Шрифт:
Интервал:
Закладка:
Следовательно, подтекст позиции Гобмера (которая сама задана, как мы уже сказали, в рамках некоего нового вида утопического пространства) должен прочитываться на фоне этих множественных утопических тенденций модернистской живописи. Однако еще один поворот винта современной ситуации приводит к превращению любой оценки постмодернистской живописи в совокупность утверждений о ее различных медиумных других, и особенно о фотографии, необычайное переизобретение которой в наши дни (как в теории, так и на практике) — фундаментальный факт и симптом постмодернистского периода, что с триумфом доказывается фотографическим сегментом рассматриваемой выставки, который удостоверяет свое созвучие инсталляционному сегменту в тот самый момент, когда раскрывает свое собственное утопическое предназначение, о котором никто и не подозревал.
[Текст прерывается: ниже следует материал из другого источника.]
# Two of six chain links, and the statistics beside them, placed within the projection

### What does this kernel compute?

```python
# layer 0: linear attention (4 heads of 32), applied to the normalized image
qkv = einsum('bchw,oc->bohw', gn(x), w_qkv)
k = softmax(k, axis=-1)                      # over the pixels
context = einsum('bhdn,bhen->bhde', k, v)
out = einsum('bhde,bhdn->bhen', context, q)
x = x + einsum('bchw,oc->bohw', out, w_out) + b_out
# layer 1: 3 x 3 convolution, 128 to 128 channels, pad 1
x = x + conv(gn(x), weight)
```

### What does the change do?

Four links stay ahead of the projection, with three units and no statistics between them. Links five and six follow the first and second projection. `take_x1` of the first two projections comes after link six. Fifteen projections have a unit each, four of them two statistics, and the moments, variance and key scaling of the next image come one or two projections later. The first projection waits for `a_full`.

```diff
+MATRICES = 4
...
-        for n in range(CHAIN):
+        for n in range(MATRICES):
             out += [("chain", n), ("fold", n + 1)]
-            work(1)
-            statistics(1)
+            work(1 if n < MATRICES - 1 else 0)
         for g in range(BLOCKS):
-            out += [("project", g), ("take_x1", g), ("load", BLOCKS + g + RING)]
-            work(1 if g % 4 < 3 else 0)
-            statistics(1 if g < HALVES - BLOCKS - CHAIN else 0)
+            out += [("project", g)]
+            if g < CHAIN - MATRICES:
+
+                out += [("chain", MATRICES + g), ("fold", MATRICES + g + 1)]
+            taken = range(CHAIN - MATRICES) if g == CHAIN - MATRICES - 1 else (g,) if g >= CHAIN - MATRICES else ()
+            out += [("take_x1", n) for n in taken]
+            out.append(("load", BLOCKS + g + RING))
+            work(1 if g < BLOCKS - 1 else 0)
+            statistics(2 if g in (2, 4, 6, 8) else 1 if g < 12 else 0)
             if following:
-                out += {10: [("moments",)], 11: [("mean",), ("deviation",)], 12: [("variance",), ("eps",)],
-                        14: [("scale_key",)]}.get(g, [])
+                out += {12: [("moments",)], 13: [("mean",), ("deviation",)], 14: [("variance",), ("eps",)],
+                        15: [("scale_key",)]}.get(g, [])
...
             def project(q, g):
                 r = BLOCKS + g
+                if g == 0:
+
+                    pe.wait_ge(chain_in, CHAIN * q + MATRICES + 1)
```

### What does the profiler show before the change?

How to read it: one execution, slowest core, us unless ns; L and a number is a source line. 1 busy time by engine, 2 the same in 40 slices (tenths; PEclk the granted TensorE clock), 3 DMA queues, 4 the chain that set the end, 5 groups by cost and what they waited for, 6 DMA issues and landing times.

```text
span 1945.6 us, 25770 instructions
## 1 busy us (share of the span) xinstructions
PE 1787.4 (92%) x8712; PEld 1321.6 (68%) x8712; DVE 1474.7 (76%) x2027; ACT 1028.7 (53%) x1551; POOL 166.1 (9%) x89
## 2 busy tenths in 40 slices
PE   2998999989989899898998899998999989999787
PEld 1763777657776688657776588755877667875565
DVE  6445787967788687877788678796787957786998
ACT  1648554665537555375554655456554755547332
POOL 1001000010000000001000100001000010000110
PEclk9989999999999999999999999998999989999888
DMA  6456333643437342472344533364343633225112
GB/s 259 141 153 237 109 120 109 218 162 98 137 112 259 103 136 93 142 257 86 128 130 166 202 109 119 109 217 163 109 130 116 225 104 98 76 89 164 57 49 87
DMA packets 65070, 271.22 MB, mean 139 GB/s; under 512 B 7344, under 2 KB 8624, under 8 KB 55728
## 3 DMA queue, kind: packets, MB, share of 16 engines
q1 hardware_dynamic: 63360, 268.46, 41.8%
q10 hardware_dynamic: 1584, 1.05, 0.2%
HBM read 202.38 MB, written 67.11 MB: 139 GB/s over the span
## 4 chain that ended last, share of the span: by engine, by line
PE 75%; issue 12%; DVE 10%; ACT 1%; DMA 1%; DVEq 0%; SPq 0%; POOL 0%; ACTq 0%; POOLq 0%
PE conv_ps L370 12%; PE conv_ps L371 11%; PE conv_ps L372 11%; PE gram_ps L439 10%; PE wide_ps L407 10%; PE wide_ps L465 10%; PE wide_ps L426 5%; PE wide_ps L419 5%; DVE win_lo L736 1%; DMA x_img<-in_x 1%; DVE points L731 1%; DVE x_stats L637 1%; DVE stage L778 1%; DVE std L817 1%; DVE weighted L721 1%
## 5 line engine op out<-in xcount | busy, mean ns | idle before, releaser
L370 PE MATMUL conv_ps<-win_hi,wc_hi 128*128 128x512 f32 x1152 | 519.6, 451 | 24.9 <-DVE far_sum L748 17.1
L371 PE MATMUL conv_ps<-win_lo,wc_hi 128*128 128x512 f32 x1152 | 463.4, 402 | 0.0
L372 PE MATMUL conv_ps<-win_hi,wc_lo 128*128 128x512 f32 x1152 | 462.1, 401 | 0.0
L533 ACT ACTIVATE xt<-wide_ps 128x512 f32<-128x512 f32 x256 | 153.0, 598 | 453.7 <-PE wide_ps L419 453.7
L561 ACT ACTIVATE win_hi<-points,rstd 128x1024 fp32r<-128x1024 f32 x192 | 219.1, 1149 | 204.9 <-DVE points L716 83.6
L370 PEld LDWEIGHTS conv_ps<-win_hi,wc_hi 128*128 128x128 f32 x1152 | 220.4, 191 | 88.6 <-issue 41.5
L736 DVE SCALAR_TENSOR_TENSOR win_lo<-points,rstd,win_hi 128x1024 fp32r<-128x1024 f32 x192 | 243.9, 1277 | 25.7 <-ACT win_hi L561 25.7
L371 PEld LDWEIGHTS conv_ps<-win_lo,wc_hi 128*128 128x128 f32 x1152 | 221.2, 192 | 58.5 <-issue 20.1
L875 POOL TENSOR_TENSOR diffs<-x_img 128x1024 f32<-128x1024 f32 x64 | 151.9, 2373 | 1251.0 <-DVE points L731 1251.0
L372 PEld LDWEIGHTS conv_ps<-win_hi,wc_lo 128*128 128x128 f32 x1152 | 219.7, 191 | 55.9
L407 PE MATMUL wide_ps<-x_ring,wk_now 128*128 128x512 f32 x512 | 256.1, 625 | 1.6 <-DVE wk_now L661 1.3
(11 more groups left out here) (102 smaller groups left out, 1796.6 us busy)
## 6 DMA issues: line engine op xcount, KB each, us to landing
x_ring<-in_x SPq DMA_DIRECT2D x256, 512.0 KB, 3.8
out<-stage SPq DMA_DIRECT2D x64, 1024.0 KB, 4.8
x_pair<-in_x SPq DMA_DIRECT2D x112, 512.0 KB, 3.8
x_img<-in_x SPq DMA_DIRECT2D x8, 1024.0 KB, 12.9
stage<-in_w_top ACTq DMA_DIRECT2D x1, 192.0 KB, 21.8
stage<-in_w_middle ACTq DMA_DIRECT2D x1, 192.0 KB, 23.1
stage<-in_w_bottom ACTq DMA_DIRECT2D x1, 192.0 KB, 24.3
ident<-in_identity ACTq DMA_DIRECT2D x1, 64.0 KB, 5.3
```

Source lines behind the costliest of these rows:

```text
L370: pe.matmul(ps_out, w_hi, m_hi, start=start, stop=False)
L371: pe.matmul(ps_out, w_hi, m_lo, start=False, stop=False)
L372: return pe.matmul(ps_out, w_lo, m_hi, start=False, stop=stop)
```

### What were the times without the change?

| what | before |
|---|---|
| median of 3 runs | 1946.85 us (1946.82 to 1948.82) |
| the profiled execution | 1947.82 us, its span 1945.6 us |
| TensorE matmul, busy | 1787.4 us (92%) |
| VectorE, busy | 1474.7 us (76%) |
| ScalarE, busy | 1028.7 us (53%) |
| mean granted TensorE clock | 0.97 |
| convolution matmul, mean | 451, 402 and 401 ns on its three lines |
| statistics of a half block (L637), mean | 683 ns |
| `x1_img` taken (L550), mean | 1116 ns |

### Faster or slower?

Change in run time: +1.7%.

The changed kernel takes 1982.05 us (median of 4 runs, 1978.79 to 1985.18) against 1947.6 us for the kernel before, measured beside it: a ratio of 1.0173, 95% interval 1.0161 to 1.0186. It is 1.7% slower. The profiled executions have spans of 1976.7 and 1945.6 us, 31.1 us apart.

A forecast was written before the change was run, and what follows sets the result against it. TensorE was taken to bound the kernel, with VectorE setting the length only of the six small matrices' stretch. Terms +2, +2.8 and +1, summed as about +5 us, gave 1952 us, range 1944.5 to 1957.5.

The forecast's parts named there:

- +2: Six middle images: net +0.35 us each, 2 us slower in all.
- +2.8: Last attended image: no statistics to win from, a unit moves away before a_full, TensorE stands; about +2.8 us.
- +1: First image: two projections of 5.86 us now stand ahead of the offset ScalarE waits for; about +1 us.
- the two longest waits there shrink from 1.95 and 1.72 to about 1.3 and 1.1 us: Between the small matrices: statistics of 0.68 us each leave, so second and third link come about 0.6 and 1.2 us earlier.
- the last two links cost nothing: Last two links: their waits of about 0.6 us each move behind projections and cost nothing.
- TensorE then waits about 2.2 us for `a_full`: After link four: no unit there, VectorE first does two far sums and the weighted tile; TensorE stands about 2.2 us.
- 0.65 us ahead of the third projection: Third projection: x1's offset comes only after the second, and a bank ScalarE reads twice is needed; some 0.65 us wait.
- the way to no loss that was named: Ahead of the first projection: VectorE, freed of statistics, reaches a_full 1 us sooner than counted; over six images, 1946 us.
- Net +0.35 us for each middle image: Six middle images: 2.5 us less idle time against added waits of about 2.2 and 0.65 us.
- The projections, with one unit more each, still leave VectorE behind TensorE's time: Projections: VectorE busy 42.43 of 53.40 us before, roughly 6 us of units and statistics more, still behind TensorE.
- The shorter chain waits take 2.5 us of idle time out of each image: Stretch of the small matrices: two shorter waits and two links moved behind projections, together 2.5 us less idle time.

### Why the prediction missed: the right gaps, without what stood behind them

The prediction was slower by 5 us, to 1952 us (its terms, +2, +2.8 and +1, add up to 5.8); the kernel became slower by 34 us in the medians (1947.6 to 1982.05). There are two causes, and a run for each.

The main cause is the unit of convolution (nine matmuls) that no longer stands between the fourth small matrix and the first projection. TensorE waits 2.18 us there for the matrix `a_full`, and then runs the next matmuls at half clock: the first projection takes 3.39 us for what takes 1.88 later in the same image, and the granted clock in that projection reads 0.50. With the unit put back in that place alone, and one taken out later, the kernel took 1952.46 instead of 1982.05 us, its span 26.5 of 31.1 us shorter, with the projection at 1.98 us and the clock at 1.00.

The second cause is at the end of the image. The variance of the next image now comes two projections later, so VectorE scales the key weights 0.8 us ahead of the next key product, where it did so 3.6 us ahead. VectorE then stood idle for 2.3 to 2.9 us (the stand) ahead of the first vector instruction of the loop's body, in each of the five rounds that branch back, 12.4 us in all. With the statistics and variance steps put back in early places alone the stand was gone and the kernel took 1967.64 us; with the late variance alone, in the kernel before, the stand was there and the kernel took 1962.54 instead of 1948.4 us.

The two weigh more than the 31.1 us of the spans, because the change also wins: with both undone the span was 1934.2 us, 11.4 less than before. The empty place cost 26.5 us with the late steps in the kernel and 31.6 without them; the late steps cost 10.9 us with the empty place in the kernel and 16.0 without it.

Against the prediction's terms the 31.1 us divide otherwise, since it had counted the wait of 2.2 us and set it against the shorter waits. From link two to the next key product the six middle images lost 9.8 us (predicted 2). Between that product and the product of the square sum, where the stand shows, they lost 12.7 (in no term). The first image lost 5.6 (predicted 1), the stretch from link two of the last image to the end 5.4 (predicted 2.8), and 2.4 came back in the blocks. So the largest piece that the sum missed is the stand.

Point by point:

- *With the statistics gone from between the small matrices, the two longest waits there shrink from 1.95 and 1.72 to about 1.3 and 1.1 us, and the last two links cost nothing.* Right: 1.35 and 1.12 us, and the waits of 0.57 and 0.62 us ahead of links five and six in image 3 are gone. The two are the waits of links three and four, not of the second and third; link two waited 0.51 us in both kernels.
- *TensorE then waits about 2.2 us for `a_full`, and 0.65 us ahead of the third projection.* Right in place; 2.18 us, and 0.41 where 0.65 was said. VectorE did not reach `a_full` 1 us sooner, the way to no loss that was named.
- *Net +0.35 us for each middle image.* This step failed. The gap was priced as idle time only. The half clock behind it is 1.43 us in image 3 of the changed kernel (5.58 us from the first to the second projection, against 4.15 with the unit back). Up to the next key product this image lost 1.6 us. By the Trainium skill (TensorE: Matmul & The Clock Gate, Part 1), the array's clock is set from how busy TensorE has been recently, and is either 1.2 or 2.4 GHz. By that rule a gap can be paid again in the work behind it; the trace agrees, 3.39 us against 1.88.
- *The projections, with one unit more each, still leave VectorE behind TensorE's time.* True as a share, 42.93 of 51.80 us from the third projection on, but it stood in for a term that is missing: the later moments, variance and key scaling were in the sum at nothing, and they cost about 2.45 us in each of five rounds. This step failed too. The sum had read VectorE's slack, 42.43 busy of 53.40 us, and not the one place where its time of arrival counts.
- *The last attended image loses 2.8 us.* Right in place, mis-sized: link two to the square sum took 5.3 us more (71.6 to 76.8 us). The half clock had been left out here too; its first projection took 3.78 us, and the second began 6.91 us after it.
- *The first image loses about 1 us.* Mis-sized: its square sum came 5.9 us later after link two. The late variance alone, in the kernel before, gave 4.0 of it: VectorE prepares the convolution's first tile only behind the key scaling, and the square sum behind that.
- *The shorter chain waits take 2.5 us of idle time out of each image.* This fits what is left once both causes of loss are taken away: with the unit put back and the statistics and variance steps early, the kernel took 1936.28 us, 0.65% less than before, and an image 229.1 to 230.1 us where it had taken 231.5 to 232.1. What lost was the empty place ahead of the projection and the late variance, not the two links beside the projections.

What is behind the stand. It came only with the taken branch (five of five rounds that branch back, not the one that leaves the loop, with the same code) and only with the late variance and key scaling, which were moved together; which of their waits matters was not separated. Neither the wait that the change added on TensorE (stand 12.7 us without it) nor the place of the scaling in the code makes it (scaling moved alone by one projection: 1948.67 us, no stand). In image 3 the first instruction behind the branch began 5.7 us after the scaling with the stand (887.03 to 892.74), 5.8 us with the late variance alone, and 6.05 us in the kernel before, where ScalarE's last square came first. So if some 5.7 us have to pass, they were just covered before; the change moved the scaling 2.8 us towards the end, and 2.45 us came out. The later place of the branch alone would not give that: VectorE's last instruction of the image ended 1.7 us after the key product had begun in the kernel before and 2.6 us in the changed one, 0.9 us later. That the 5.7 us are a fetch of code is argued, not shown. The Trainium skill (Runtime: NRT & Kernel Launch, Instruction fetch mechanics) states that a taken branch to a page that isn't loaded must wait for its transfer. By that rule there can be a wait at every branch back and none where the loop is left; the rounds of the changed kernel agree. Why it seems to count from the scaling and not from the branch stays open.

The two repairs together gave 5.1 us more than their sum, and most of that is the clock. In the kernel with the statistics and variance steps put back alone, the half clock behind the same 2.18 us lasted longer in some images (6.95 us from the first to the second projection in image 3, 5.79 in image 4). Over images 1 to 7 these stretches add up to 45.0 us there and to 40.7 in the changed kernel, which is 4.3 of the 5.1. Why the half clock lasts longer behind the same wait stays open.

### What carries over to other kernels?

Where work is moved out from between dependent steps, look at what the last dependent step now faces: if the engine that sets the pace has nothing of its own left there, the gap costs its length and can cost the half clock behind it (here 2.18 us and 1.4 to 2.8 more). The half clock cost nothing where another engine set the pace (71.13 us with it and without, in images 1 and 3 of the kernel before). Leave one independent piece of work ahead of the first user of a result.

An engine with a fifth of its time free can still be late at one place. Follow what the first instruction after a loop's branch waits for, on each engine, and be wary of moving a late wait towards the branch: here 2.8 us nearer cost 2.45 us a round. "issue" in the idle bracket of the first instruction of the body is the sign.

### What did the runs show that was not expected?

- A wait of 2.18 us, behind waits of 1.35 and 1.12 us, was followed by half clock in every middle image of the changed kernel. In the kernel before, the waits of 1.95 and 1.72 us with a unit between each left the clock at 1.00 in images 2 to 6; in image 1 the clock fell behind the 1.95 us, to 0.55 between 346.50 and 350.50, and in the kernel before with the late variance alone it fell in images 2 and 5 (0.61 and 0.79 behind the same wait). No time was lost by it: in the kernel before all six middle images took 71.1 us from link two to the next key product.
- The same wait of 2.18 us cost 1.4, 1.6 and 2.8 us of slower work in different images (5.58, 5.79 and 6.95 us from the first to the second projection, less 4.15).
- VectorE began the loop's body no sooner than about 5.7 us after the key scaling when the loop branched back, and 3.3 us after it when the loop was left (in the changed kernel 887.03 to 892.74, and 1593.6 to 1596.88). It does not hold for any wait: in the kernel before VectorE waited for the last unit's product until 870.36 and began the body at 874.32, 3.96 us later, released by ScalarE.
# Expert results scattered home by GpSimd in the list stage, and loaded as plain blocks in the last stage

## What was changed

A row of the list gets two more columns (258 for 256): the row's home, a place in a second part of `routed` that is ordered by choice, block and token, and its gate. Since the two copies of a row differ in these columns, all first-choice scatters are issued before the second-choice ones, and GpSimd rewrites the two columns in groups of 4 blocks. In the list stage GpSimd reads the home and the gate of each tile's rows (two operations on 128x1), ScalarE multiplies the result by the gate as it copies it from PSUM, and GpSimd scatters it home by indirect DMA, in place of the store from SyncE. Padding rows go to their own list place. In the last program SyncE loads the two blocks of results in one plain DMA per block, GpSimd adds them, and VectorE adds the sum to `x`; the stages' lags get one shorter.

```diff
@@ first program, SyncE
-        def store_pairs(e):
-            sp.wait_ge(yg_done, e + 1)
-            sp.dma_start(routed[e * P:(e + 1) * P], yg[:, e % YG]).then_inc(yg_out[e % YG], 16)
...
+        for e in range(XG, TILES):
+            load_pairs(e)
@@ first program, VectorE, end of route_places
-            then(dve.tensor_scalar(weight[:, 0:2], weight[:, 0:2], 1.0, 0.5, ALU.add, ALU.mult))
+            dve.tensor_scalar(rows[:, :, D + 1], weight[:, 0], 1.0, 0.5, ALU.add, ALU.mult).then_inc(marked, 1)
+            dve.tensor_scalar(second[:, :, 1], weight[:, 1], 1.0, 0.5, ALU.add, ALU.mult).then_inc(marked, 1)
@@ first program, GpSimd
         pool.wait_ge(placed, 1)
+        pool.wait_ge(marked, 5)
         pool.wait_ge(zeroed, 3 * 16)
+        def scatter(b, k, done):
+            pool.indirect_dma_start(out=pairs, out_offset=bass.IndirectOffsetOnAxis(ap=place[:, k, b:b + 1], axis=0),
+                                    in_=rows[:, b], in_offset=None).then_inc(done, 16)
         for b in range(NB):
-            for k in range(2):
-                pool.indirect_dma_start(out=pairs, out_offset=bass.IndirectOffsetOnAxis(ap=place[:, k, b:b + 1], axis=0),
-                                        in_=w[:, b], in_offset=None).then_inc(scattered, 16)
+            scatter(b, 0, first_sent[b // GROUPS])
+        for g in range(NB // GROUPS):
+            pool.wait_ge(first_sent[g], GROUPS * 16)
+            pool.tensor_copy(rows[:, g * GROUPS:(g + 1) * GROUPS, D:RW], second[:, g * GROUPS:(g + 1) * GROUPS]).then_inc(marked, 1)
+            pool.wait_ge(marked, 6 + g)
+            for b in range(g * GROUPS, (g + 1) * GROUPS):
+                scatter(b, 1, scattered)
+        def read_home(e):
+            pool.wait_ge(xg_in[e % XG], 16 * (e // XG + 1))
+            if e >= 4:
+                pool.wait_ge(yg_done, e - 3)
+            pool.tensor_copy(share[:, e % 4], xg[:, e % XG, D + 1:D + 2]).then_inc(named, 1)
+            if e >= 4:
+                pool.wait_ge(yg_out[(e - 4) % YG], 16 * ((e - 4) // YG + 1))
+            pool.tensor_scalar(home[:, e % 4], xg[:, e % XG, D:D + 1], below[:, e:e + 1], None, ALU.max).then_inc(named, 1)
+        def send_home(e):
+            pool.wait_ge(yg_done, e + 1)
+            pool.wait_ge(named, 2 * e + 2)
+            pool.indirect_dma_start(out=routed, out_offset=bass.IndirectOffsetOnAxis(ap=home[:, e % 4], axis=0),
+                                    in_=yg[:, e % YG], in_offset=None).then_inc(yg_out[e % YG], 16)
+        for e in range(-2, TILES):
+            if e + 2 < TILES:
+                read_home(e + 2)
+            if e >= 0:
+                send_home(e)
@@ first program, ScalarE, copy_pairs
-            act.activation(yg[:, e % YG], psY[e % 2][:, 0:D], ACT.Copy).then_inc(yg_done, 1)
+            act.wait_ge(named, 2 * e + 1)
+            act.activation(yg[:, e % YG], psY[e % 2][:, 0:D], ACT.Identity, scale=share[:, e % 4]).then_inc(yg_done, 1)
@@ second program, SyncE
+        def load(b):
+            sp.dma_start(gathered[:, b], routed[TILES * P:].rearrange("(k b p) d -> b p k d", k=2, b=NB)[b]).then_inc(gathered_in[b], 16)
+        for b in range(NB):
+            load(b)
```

И, правда, чувствуется, что различные движения в фотографии, современные модернистскому движению в живописи, обычно все еще заимствовали свои эстетические и апологетические оправдания из этого последнего медиума, считая своей задачей в лучшем случае «искупление физической реальности» (характеристика кинематографического реализма, данная Кракауэром) посредством раскрытия видимого мира, которое во многих отношениях и стилях оказывалось также разоблачением последнего. Призвание современной фотографии может оказаться несколько иным, что мы попытаемся показать далее. Для соответствующего доказательства следует отвлечься на какое-то время на столь же изменившуюся апологетику постмодернистской живописи, в которой, однако, диалектика конструкции и деконструкции, полезная, как мы выяснили, для оценки инсталляции Гобера, неожиданно предстанет в новом контексте.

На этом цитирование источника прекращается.